The second vulnerability is that the PRC imports the majority of its petroleum, and the maritime petroleum transport network involves long distance movement that the PRC cannot possibly protect. As of 2014, China is the world’s second largest oil importer, approaching the US. Throughout 2014, China averaged 6.2 million barrels per day (bpd), compared to 7.4 million bpd for the US. However, in February 2015, China’s oil imports spiked at an average rate of 7.53 million bpd, exceeding the US for the month. Driven in part by low oil prices, China is assessed to be filling strategic reserves while prices are low, maintaining at least a 30-day supply of imported oil (and probably closer to 100 days).[xxviii]

As with coal, China’s demand exceeds domestic production, but China imports much more oil, approaching 60% of its total requirement. Petroleum import data alone gives an incomplete picture of China’s fuel requirements. Crude oil is simply sticky black goo with very little utility in its unrefined state. Refining is necessary to turn that goo into useable fuels. In 2013, China’s total refining capacity was 12.6 million bpd, behind only the US at 17.8 million bpd and representing a comfortable overcapacity of about 24%.[xxix] The output of China’s refineries has typically focused on lighter distillates, tending towards diesel fuel and gasoline, which allowed China to become a net diesel fuel exporter in 2012. In 2014, driven by a strong market, Chinese major refineries switched to the more profitable middle distillates (naphtha, kerosene and jet fuel), becoming a net jet fuel/kerosene exporter and reversing a trend that had seen China as Asia’s largest jet fuel importer only a year earlier.[xxx] This occurred despite the fact that China’s smaller, private “teakettle” refineries, which account for a quarter of the nation’s refinery capacity, produce no jet fuel components at all.[xxxi]

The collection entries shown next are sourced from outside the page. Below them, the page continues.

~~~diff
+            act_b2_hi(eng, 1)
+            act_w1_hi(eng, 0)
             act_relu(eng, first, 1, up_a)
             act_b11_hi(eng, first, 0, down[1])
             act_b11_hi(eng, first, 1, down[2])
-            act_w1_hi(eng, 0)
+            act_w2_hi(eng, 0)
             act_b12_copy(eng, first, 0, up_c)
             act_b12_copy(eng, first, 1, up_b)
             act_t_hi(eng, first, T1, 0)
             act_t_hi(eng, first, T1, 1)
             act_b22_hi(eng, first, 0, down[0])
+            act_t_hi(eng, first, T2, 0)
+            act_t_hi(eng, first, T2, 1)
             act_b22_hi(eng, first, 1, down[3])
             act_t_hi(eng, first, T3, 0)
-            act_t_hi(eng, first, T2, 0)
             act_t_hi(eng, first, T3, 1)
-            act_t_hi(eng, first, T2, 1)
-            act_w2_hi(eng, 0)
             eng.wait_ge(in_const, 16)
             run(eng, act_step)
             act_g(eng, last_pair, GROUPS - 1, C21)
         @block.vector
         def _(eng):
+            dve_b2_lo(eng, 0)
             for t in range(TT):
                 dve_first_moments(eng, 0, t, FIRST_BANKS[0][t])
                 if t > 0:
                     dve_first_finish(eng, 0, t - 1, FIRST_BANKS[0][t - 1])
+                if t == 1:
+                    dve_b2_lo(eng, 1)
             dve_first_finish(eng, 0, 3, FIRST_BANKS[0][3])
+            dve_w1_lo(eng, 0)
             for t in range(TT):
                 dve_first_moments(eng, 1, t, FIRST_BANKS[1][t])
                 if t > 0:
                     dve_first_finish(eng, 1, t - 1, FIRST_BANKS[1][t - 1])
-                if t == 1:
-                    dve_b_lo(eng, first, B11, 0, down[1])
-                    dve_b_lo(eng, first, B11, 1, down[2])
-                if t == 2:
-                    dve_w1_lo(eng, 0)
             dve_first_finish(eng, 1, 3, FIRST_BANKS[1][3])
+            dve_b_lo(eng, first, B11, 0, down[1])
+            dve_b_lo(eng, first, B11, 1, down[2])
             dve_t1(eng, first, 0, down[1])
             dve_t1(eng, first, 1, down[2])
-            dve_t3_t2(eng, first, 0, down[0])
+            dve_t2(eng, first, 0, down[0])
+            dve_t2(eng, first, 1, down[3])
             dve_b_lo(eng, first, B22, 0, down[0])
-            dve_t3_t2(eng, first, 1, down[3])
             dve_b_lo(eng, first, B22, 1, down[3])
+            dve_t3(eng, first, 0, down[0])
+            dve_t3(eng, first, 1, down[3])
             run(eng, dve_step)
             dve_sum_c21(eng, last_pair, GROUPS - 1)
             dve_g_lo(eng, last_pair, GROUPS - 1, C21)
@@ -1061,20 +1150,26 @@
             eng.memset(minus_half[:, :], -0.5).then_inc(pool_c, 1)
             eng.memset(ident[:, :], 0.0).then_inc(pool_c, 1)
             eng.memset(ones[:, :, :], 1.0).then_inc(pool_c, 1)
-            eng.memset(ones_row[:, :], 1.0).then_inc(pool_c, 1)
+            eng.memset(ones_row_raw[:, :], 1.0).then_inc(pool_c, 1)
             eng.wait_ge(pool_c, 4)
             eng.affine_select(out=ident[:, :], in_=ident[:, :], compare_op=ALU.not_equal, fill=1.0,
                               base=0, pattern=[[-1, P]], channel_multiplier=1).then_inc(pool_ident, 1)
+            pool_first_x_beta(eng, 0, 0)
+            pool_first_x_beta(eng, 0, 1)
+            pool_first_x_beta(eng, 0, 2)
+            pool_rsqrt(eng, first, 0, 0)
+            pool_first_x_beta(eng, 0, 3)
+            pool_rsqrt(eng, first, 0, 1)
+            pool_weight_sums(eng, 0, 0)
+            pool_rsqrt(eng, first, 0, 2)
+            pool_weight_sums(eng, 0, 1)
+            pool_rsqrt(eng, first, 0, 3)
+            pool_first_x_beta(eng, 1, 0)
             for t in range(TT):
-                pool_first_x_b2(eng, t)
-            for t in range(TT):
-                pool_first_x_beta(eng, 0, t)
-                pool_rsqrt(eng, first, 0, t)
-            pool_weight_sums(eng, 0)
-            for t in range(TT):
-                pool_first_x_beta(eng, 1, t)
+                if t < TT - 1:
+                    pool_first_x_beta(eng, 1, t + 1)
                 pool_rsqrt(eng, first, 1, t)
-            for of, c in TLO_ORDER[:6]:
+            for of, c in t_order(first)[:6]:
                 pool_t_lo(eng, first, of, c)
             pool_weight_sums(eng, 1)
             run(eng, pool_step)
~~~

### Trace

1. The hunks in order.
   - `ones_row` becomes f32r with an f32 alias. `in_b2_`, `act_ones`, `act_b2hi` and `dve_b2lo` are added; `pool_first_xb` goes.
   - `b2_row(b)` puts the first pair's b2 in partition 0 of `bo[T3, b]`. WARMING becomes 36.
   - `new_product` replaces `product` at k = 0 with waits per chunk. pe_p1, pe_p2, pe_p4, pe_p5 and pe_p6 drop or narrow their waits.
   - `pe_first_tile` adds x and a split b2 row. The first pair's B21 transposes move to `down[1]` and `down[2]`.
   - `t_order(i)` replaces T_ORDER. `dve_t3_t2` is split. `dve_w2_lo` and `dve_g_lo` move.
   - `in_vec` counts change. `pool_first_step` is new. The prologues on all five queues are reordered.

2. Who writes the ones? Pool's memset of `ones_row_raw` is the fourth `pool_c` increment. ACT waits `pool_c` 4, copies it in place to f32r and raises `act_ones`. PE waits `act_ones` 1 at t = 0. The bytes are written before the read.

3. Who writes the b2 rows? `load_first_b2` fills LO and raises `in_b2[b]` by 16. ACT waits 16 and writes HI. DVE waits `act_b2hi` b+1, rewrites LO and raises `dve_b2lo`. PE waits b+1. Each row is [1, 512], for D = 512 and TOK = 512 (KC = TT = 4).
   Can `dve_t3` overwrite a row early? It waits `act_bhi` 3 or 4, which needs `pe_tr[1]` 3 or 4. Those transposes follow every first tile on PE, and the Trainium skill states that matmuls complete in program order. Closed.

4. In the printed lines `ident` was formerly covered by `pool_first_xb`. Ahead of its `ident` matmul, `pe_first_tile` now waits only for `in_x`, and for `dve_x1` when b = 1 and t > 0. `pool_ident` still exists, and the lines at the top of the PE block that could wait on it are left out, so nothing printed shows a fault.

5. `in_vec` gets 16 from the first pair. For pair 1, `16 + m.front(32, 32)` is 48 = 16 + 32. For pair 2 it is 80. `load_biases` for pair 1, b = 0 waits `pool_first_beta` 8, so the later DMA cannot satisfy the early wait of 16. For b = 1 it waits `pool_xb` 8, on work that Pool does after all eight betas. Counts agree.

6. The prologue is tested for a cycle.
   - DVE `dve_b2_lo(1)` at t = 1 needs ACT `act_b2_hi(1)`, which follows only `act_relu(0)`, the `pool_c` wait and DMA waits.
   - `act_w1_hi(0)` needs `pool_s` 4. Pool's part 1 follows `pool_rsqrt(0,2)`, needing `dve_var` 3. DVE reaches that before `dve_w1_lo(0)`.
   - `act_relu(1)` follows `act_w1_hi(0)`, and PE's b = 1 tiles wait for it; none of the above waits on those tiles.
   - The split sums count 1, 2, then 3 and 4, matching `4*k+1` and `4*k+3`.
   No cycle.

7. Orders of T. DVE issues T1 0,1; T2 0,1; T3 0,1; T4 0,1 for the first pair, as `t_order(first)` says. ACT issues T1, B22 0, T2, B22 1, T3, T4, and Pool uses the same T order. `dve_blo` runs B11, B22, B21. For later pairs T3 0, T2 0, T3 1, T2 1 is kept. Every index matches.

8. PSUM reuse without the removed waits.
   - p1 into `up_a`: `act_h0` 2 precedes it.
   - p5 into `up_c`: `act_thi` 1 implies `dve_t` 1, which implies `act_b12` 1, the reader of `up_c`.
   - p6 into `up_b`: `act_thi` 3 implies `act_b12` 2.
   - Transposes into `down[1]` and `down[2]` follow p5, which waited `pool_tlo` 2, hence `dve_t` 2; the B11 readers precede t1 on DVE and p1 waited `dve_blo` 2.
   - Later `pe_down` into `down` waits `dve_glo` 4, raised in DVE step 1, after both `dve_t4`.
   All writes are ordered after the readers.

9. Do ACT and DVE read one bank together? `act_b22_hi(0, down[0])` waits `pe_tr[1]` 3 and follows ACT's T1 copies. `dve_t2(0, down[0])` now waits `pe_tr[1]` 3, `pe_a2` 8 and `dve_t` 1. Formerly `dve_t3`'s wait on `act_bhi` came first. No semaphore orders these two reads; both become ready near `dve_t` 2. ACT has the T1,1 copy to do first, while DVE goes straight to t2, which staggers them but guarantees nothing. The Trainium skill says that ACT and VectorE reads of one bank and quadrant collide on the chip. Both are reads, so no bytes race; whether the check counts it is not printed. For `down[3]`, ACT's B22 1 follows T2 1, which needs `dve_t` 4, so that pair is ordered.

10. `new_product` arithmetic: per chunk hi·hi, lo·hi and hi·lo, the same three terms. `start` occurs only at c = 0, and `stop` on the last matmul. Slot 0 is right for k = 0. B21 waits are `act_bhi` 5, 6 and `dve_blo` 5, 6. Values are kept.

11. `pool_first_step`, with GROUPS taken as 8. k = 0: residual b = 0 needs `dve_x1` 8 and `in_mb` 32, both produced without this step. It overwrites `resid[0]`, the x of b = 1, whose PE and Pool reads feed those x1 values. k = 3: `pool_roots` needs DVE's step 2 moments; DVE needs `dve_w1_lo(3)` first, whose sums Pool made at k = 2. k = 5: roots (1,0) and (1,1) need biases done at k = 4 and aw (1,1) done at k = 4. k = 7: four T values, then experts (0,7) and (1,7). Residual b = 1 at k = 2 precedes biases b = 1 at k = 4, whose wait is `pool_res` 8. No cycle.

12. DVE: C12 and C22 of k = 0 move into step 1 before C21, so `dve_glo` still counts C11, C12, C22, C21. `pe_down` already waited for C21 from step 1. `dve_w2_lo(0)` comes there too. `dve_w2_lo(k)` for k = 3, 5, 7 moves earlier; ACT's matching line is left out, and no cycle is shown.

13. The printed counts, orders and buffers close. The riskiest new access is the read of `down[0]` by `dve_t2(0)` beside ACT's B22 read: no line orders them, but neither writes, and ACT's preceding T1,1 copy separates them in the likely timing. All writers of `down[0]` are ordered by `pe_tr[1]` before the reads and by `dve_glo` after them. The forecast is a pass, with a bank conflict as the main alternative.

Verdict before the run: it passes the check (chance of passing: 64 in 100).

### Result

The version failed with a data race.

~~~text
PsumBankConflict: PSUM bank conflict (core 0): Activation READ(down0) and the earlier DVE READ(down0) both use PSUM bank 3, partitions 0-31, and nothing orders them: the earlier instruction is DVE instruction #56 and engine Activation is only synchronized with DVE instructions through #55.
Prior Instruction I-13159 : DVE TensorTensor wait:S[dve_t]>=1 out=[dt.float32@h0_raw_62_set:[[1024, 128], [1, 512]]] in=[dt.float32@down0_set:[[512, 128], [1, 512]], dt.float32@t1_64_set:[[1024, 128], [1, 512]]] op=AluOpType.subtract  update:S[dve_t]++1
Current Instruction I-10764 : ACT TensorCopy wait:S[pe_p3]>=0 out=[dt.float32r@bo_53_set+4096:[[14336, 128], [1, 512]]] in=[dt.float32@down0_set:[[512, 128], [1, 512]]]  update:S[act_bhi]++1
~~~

Overall, China’s expansion of its refinery capability within the past four years has left the PRC able to meet 98% of its demand for petroleum distillates, and capable of having a net export balance for all distillate fuels except naphtha.[xxxii] China’s vulnerability to supply interdiction is largely limited to crude oil, although as naphtha is a key ingredient for jet fuel, this remaining import dependency is still significant.

Maritime Dependency

By comparison to trade across land borders, China’s sea trade is massive. Using figures from only the top 15 coastal ports, the volume of seaborne trade in 2013 came to 7.28 billion tonnes, up from 6.65 billion tonnes in 2012[xxxiii]. Using 2012 figures, this means that international road and rail trade comes to less than 1.8% of the volume of freight transported by sea; that disparity is likely to have increased in 2013 and 2014 as the amount of seaborne trade is increasing at a faster rate than any other transport mode in both relative and absolute terms. Put another way, the annual movement of freight through all of China’s international borders is matched in under 60 days by Shanghai’s port complex alone.[xxxiv] There is no conceivable condition under which China’s land trade routes could mitigate a maritime interdiction campaign.

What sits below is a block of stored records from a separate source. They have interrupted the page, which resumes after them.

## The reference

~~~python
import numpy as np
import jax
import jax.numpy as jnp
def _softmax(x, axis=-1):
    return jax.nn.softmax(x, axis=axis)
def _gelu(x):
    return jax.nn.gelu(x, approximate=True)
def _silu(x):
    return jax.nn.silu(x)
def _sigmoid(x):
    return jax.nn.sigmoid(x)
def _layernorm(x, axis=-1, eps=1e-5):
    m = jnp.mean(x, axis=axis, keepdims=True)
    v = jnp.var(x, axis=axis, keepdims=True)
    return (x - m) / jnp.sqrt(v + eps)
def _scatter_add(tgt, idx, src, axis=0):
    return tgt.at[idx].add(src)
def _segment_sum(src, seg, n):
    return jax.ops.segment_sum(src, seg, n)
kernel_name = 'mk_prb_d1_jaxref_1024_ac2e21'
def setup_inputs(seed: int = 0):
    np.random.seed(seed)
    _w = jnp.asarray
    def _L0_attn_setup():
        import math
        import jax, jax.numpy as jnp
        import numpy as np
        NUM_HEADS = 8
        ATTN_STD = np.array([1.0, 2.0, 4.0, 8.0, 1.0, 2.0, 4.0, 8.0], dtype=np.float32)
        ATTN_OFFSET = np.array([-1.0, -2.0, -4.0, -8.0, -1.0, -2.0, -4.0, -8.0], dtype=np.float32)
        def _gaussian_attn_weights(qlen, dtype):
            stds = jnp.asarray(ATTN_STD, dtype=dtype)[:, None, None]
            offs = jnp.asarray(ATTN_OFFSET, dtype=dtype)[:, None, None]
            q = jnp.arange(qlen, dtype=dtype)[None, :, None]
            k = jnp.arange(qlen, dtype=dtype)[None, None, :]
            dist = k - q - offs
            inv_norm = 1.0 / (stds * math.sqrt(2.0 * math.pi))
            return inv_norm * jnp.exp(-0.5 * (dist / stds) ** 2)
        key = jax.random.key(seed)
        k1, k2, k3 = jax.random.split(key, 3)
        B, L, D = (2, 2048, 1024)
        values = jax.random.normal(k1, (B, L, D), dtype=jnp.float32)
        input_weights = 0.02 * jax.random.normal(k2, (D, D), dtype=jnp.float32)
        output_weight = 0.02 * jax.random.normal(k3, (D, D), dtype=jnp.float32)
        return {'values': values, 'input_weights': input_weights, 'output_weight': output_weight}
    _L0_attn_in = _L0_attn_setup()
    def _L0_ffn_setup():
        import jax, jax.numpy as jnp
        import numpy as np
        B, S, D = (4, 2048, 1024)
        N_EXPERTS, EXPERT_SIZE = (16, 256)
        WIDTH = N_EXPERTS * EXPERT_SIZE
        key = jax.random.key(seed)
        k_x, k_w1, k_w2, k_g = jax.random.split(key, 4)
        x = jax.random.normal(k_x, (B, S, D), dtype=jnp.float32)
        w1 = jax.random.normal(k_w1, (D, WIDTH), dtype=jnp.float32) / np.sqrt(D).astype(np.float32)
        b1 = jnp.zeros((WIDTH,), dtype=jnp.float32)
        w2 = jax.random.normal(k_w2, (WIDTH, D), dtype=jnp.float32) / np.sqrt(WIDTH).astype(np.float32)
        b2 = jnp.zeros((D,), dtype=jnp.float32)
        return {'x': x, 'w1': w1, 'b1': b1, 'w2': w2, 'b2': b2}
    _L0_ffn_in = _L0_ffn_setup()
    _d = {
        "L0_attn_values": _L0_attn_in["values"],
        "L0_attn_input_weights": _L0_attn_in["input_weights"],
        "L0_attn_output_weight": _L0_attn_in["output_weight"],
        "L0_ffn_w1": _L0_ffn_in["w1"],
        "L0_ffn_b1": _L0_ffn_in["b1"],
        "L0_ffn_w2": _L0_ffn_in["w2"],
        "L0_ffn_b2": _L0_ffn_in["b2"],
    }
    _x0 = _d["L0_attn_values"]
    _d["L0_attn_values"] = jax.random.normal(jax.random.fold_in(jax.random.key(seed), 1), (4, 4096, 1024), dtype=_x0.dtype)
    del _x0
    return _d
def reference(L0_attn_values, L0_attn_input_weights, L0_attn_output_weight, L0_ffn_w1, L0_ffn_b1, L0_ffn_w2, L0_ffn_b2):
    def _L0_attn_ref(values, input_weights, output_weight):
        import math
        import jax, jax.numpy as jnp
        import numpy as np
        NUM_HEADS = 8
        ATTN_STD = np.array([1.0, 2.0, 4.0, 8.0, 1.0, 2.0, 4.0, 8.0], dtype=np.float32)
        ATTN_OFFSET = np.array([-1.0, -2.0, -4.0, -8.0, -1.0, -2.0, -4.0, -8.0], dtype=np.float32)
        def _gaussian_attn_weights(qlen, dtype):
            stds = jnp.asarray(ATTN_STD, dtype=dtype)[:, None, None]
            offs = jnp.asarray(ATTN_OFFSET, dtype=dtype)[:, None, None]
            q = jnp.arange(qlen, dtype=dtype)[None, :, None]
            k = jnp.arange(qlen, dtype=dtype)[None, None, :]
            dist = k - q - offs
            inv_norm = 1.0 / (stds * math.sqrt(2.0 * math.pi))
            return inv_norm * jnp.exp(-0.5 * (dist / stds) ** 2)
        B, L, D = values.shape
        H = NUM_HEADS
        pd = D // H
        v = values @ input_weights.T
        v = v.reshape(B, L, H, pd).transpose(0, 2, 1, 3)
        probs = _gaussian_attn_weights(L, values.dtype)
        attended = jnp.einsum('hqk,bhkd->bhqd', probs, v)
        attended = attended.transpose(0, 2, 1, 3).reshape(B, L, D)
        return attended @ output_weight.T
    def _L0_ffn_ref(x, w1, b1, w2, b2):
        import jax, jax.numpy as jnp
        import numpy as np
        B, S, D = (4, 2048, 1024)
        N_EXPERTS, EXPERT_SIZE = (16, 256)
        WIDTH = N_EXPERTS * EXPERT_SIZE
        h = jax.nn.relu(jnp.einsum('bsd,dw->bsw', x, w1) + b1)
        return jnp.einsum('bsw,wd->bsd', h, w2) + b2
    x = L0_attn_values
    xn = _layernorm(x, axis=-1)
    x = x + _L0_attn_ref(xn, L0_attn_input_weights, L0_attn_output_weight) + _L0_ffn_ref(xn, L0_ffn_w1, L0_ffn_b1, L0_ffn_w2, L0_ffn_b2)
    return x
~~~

Figure 3: China's Crude Oil Imports By Source (2013) (USEIA)

Figure 3: China’s Crude Oil Imports By Source (2013) (USEIA)

The huge disparity between land and sea trade is likely to continue to increase. Overland trade is infrastructure-limited, and depends heavily on road and rail infrastructure in neighboring countries. Russia’s pipeline and rail infrastructure in Siberia has to serve multiple customers, including Russia itself, Japan, and Korea. With sea trade essentially a global phenomenon, the infrastructure is well-established and continuing to expand worldwide, without intermediate bottlenecks.

For China, this means that this trade flow is subject to interdiction. China’s power projection capability is limited, and the maritime geography is strategically unfavorable. The first and second island chains hem in China, putting it in a position where all of its maritime trade must pass through waterways that can be controlled (or at least denied) by foreign powers. China’s maritime trade generally passes through a number of chokepoints, most especially the Straits of Malacca.

Overland transport of oil via pipeline and rail accounts for less than 10% of all oil imports, and this only from Russia and Kazakhstan. Even Russia relies on maritime transport for oil; in 2014, 55% of the oil imported from Russia went by sea rather than pipeline or rail.[xxxv] Looking at the rest of the totals, it’s clear that around 85% of the oil imported into China passes through the Straits of Malacca (77%) or the Panama Canal (8%). Around fifty percent of the PRC’s oil imports pass through two chokepoints rather than just one – the Straits of Hormuz, the Panama Canal or Bab al Mandar as well as Malacca.

The limits on the Straits of Malacca have a real impact on ship design, as ships too long or deep for the narrow passageway have to detour around Indonesia and sail through the Lombok Strait. Tanker sizes have actually shrunk since the 1970s partly because of this; “Malaccamax” designs are the largest ships able to transit the Straits of Malacca, and are classed a Very Large Crude Carriers (VLCCs). A typical VLCC can carry two million barrels of oil, but is reliant on offshore terminals or smaller tankers for loading and offloading. A single VLCC carries about four days maximum flow for the Siberian and Kazakh pipelines combined. Eleven to fifteen of these vessels pass through Malacca daily, in both directions.

Figure 4: Maritime Freight Traffic 3rd Semester 2013 (Marinetraffic.com)

Figure 4: Maritime Freight Traffic 3rd Semester 2013 (Marinetraffic.com)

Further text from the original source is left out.